1. ## Raabe Test

Show that if lim(an+1/an)>1 there exists a natural number such that lim(an+1/an)=>1+1/n.

I have been trying this, but I cant seem to get the proof?

Any Ideas? Thanks

2. Originally Posted by hebby
Show that if lim(an+1/an)>1 there exists a natural number such that lim(an+1/an)=>1+1/n.

I have been trying this, but I cant seem to get the proof?

Any Ideas? Thanks
Forget the limit part. If $\alpha>1\implies \alpha-1>0$ and by the Archimedean principle there exist some $n\in\mathbb{N}$ such that $\frac{1}{n}<\alpha-1\implies \alpha>1+\frac{1}{n}$

3. So how does this link back to the lim(an+1/an)>1.....? I can see what you are using.

4. Originally Posted by hebby
So how does this link back to the lim(an+1/an)>1.....? I can see what you are using.
I'm not sure what you mean here? Let $\alpha=\lim\text{ }\frac{a_{n+1}}{a_n}$ assuming it exists.

5. lim(an+1/an)>1 there exists a natural number such that lim (an+1/an)=>1+1/n..........the () are absolute values.....link in the ratio test...i dont know how to write it....sorry...would this change anything

6. Originally Posted by hebby
lim(an+1/an)>1 there exists a natural number such that lim (an+1/an)=>1+1/n..........the () are absolute values.....link in the ratio test...i dont know how to write it....sorry...would this change anything
In our example $\alpha$ is any number. You tell me, does it make a difference?
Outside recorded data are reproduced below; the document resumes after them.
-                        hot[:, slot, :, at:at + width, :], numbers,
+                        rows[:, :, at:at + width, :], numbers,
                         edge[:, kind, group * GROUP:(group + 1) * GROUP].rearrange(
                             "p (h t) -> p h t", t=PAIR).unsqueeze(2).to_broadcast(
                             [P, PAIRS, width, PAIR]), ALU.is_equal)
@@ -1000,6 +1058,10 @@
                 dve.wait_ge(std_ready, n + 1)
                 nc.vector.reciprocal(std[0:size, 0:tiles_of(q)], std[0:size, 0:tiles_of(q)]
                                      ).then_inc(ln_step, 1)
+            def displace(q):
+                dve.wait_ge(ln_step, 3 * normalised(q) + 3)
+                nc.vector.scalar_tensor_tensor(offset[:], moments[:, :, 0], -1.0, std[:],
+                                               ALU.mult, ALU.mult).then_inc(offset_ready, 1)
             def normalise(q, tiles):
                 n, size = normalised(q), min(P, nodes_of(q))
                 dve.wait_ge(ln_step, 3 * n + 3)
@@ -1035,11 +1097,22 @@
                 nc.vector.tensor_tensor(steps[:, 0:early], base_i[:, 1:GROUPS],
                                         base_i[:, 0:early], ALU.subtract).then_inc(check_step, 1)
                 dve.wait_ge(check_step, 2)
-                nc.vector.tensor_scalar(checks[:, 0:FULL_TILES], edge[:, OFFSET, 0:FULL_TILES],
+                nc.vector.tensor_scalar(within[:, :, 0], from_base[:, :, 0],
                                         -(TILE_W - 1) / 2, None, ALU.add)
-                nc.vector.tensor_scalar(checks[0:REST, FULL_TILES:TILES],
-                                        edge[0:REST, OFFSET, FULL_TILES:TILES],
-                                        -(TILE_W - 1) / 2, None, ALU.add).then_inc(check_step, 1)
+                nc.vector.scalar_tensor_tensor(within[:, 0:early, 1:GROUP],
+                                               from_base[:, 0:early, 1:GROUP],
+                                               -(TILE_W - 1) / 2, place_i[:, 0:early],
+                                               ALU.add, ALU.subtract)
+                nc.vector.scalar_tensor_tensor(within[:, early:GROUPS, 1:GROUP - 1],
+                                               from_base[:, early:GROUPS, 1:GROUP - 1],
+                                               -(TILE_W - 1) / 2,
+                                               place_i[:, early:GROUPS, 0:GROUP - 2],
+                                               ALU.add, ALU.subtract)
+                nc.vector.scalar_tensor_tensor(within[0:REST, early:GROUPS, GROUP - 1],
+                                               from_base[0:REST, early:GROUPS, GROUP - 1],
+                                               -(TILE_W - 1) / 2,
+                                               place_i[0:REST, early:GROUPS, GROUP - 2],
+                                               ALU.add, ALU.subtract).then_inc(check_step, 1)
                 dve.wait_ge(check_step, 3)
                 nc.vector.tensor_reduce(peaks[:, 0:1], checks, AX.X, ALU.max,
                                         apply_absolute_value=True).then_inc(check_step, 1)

7. no I dont think so...its just the proof for lim (an+1/an)<1 looked a bit different in my notes, which yields <= 1-a/n for all n >= N....this is for the Raabe test

8. Originally Posted by hebby
no I dont think so...its just the proof for lim (an+1/an)<1 looked a bit different in my notes, which yields <= 1-a/n for all n >= N....this is for the Raabe test
Raabe test for series convergence?

9. yes...the one you use once ur ratio test yields 1...so we try the raabe test for series

10. Originally Posted by hebby
yes...the one you use once ur ratio test yields 1...so we try the raabe test for series
Ok. I understand what Raabe's test is. I am just wondering if your problem is not what it seems. I literally interpreted your question as if $\lim\text{ }\left|\frac{a_{n+1}}{a_n}\right|>1$ then there exists some $n'\in\mathbb{N}$ such that $\lim\text{ }\left|\frac{a_{n+1}}{a_n}\right|\geqslant 1+\frac{1}{n'}$

11. yes this is what I am having a little trouble with...proving this...can u help?

12. Originally Posted by hebby
yes this is what I am having a little trouble with...proving this...can u help?
That is exactly what I just proved.

13. SO we let L=lim (an+1/an)>1

then L>1.....L-1>0...the via the Archimedean principle there exist a natural number N such that L-1>1/n........L=1+1/n......done?

14. Originally Posted by hebby
SO we let L=lim (an+1/an)>1

then L>1.....L-1>0...the via the Archimedean principle there exist a natural number N such that L-1>1/n........L=1+1/n......done?
Change that last equals sign to a > and yes.